En este caso, los efectos de un proyecto tan importante, tiene una incidencia en la vida, en el quehacer de los ciudadanos que viven en un sitio cercano a una edificación que se convierte en un pequeña urbe; el cumplimiento de normas reglamentarias, si no se confronta con la naturaleza del proyecto, socava totalmente el sentido de una garantía tan importante como la participación del ciudadano. En este caso es evidente que sí se cumplieron las formalidades de consulta, pero no se alcanzaron los requisitos que aseguren una particiapción ciudadana directa, con consulta, cuestionamientos, información que debe ser dada por las autoridades locales y estatales y no por el grupo interesado en la construcción de un centro comercial de dimensiones significativas. Los derechos constitucionales en su contenido material, requieren una valoración que trascienda una simple encuesta, una débil campaña informativa o la clasificación del proyecto dentro de una categoría que convierte la consulta en un trámite de papel, en una formalidad que nunca puede considerarse como una participación ciudadana protagónica.

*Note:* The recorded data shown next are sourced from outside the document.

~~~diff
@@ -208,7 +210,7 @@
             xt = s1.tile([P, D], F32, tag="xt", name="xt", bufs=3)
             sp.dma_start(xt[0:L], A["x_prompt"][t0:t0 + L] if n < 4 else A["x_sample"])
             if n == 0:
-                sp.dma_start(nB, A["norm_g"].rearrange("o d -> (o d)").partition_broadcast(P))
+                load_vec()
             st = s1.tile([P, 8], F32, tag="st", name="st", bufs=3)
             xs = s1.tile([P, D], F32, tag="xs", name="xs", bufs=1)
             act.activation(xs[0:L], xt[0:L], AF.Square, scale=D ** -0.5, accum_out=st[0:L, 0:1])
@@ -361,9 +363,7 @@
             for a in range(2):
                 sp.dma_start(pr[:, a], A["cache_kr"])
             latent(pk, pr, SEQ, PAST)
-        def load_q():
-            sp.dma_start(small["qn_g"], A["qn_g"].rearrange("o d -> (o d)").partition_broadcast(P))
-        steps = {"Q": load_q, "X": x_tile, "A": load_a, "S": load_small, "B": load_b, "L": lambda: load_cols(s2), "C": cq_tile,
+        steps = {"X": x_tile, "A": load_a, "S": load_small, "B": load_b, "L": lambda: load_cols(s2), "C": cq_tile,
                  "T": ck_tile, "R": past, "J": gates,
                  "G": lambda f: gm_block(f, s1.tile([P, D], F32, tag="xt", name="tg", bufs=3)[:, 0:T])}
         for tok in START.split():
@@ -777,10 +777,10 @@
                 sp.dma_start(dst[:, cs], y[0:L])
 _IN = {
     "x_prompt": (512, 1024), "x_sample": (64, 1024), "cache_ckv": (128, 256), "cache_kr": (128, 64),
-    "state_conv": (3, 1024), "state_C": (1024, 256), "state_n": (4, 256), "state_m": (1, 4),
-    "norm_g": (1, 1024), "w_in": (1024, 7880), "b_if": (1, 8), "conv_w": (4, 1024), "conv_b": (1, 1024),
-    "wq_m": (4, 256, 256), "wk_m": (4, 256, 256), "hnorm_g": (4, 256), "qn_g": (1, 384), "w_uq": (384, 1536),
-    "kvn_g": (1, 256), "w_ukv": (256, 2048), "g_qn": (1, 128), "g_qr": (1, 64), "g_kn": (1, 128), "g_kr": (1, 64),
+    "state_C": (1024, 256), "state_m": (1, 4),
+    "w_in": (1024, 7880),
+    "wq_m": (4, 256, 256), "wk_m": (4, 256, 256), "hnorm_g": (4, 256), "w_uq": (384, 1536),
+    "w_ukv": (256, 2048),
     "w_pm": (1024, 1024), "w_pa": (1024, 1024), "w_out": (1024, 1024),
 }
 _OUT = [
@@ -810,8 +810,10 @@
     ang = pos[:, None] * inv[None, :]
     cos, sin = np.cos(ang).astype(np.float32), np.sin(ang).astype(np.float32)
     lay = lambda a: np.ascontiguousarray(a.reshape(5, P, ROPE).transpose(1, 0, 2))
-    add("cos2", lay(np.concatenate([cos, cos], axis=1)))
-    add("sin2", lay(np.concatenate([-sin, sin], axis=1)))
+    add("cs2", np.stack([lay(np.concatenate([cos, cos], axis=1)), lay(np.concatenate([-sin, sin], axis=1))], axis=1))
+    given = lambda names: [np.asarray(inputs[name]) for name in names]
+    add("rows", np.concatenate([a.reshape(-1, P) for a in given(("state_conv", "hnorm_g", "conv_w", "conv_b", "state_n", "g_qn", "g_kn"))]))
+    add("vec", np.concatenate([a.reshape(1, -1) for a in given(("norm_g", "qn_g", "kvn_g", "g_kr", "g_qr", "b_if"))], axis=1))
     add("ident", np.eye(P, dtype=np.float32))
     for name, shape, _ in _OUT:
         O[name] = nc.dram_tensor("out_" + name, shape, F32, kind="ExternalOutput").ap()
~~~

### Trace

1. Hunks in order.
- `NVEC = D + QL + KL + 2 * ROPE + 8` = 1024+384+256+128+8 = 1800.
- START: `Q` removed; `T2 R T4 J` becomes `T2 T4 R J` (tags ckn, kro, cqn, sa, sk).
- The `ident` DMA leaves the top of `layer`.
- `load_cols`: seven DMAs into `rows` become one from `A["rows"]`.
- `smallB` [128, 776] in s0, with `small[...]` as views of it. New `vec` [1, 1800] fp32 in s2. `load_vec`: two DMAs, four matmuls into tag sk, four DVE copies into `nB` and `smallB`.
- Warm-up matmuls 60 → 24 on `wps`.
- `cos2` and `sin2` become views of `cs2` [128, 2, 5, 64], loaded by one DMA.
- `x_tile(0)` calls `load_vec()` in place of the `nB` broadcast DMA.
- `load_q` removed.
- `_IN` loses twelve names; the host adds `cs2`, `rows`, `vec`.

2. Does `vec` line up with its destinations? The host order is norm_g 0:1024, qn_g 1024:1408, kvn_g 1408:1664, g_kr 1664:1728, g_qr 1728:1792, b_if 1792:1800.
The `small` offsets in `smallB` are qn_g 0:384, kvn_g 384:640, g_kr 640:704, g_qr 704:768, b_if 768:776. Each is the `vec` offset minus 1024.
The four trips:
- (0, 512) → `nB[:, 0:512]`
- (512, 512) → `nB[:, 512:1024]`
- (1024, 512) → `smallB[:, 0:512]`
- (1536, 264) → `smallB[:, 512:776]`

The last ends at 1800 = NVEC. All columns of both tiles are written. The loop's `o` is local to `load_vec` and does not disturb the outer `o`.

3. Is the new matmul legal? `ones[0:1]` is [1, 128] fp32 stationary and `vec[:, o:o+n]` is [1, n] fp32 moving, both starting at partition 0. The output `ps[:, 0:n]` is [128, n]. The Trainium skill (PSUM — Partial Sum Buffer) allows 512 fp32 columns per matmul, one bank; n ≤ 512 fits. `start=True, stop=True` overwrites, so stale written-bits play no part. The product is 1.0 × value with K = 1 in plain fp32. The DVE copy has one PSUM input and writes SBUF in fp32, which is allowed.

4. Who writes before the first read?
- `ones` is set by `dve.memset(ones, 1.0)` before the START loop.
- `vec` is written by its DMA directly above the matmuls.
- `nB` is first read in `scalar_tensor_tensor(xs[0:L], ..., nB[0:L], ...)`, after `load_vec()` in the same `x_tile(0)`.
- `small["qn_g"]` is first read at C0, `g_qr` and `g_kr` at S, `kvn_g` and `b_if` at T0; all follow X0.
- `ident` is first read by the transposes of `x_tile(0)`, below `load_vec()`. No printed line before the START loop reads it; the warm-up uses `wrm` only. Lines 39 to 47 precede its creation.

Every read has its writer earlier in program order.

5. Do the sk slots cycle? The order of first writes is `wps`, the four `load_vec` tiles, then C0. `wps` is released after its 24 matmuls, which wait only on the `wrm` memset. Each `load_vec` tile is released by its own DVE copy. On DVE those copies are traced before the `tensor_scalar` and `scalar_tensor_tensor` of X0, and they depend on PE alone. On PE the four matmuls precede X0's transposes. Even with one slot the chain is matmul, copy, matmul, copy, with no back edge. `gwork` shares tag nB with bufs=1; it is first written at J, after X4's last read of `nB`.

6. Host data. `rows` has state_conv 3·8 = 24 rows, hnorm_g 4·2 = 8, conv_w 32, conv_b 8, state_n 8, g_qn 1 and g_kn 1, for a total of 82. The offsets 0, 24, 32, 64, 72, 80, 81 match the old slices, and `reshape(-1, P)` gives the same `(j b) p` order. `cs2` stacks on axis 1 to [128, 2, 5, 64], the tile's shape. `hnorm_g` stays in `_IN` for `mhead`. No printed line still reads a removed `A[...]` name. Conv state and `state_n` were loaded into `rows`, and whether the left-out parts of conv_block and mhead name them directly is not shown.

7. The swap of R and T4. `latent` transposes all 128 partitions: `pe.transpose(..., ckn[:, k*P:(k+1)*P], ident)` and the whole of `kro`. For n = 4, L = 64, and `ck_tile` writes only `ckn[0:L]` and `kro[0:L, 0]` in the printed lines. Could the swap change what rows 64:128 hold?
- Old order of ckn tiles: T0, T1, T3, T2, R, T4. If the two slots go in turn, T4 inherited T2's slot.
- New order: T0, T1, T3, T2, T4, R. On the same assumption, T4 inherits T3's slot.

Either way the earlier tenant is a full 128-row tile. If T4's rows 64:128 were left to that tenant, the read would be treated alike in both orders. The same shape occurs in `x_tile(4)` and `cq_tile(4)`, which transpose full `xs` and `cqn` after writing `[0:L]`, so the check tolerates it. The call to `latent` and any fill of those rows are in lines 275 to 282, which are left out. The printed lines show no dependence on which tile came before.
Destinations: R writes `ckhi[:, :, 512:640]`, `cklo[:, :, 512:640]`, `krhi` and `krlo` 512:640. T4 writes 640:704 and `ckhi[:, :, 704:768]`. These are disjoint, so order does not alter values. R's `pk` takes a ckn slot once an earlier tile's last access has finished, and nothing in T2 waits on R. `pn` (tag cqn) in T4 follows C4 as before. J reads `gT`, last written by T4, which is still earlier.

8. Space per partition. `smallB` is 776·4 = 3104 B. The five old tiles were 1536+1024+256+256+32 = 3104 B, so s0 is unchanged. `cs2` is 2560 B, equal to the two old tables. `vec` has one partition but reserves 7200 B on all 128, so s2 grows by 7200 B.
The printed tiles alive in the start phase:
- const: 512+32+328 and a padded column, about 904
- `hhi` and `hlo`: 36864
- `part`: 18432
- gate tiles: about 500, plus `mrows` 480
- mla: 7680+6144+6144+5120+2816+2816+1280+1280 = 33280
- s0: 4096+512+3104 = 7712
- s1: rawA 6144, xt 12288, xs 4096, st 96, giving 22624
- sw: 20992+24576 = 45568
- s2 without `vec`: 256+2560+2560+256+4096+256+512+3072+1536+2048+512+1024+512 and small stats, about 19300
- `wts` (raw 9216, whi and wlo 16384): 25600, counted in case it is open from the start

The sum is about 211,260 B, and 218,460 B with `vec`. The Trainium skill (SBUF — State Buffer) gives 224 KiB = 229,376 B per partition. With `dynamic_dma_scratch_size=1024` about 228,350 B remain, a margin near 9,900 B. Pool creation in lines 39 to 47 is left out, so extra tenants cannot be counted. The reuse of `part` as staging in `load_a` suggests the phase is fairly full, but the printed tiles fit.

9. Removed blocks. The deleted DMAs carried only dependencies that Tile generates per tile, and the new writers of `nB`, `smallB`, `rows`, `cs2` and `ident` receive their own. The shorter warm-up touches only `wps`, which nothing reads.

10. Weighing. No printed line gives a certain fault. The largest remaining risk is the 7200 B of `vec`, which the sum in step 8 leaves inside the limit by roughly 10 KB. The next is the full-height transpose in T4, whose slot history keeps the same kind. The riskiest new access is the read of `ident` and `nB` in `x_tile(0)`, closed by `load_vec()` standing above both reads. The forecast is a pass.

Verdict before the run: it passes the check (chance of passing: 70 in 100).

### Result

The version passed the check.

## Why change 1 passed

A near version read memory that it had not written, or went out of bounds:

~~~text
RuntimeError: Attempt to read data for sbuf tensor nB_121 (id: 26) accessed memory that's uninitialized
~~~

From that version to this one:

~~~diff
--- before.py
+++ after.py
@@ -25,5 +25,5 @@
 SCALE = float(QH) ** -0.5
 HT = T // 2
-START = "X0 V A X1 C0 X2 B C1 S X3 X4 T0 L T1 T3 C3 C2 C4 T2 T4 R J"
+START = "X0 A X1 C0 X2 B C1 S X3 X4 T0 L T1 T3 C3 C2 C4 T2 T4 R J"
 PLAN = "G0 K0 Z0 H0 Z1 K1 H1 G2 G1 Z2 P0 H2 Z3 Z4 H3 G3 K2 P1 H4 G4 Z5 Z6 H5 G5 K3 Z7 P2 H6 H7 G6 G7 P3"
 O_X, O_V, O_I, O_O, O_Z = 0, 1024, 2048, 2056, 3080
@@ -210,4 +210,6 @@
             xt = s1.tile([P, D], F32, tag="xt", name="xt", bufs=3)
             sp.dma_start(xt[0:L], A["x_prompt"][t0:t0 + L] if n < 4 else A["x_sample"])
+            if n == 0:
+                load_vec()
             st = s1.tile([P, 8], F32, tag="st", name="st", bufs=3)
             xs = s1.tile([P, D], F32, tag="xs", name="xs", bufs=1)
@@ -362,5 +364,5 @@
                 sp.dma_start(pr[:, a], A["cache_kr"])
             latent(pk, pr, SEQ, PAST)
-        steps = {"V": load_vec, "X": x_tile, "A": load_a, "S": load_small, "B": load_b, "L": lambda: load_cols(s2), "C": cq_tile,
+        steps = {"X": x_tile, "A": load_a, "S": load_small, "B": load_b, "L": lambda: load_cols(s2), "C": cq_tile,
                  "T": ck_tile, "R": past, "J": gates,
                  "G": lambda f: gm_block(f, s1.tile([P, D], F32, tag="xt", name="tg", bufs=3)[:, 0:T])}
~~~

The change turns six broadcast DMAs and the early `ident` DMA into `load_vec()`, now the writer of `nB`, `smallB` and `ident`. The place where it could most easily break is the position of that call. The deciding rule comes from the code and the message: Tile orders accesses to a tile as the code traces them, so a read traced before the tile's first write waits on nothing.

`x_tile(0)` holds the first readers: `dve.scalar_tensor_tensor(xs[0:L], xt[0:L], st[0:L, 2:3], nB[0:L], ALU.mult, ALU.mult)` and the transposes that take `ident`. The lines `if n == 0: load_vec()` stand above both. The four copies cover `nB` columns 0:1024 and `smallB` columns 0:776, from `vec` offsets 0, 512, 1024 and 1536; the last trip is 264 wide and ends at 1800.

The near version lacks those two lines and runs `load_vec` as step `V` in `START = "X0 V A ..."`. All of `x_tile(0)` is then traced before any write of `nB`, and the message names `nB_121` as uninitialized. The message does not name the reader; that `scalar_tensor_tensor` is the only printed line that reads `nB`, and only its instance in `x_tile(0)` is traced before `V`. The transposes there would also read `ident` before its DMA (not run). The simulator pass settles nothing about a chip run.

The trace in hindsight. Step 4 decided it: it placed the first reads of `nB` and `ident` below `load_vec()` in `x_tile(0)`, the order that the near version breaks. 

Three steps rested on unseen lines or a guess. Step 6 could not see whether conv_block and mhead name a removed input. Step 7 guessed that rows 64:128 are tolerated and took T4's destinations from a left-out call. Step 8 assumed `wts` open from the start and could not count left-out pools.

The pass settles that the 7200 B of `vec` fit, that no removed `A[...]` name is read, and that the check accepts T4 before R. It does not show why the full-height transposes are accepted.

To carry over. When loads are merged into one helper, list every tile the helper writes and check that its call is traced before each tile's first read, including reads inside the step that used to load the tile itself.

La edficiación de megacentros comerciales, exige una participación ciudadana que sea acorde con la envergadura y alcance de un proyecto tan importante. No se desconoce la relevancia de la inversión privada, pero también lo es la participación ciudadana, especialmente la de aquellos cuya rutina diaria será transformada por una edificación que tendrá un gan impacto vial, urbano y ambiental. En este asunto, la participación ciudadana se convierte en una formalidad, se convierte en un ritualismo, en la que se hace una campaña de divulgación y una consulta a través de una encuesta, pero estas acciones no puede considerarse como una participación ciudadana; bajo estos supuestos impera la pasividad absoluta para el habitante, un mecanismo que no es participativo, sino una simple información en que la consulta no es más que una notificación en la que no se asume que la opinión ciudadana tendrá alguna relevancia.

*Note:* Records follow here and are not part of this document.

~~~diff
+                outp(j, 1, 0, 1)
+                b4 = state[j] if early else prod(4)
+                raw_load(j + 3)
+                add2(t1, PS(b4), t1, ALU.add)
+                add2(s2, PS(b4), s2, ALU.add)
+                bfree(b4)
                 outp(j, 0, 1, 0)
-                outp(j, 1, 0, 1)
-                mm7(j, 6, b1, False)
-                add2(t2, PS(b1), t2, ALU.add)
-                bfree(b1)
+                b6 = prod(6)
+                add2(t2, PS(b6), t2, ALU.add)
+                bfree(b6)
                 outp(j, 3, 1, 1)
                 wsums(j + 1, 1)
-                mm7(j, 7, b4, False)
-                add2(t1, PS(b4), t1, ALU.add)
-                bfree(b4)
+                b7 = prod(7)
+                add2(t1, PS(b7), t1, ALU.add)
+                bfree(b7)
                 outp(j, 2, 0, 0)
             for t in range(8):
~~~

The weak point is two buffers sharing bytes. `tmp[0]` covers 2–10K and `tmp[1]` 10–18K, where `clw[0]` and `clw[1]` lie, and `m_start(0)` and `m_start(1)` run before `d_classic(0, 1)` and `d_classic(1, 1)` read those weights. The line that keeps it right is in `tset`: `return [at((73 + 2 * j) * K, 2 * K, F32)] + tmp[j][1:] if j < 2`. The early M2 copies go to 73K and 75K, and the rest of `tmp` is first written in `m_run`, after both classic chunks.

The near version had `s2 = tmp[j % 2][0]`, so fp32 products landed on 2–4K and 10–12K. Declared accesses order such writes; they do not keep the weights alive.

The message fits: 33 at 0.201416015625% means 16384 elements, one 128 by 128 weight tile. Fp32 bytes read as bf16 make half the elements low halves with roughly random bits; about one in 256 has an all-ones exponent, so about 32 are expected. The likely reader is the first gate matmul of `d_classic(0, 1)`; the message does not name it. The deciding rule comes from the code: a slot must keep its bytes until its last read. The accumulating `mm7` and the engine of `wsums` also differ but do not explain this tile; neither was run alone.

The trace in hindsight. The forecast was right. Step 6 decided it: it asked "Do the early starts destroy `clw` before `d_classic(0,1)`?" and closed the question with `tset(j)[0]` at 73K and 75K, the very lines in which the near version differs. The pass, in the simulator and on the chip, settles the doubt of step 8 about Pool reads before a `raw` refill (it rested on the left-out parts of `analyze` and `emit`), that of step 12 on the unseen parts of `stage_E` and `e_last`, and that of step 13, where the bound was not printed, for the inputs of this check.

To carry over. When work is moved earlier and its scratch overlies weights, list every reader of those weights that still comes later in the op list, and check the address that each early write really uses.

Con el agravante, que toda la consulta depende de los gestores del proyecto constructivo, en cuyo caso, no existe ningún elemento de juicio que garantice una perspectiva independiente sobre los efectos y relevancia del proyecto. Como en otros casos, si es por denominaciones, pues se puede admitir que ha existido participación ciudadana, pero sólo es una formalidad que no alcanza lo que sería, dada la naturaleza del proyecto constructivo, una participación ciudadana constitucionalmente satisfactoria. La consulta a los habitantes es algo más que una divulgación o una encuesta de opinión. En este caso, se cumplió la formalidad, pero siguen abiertos los interrogantes sobre lo que debe ser una auténtica participación de los habitantes.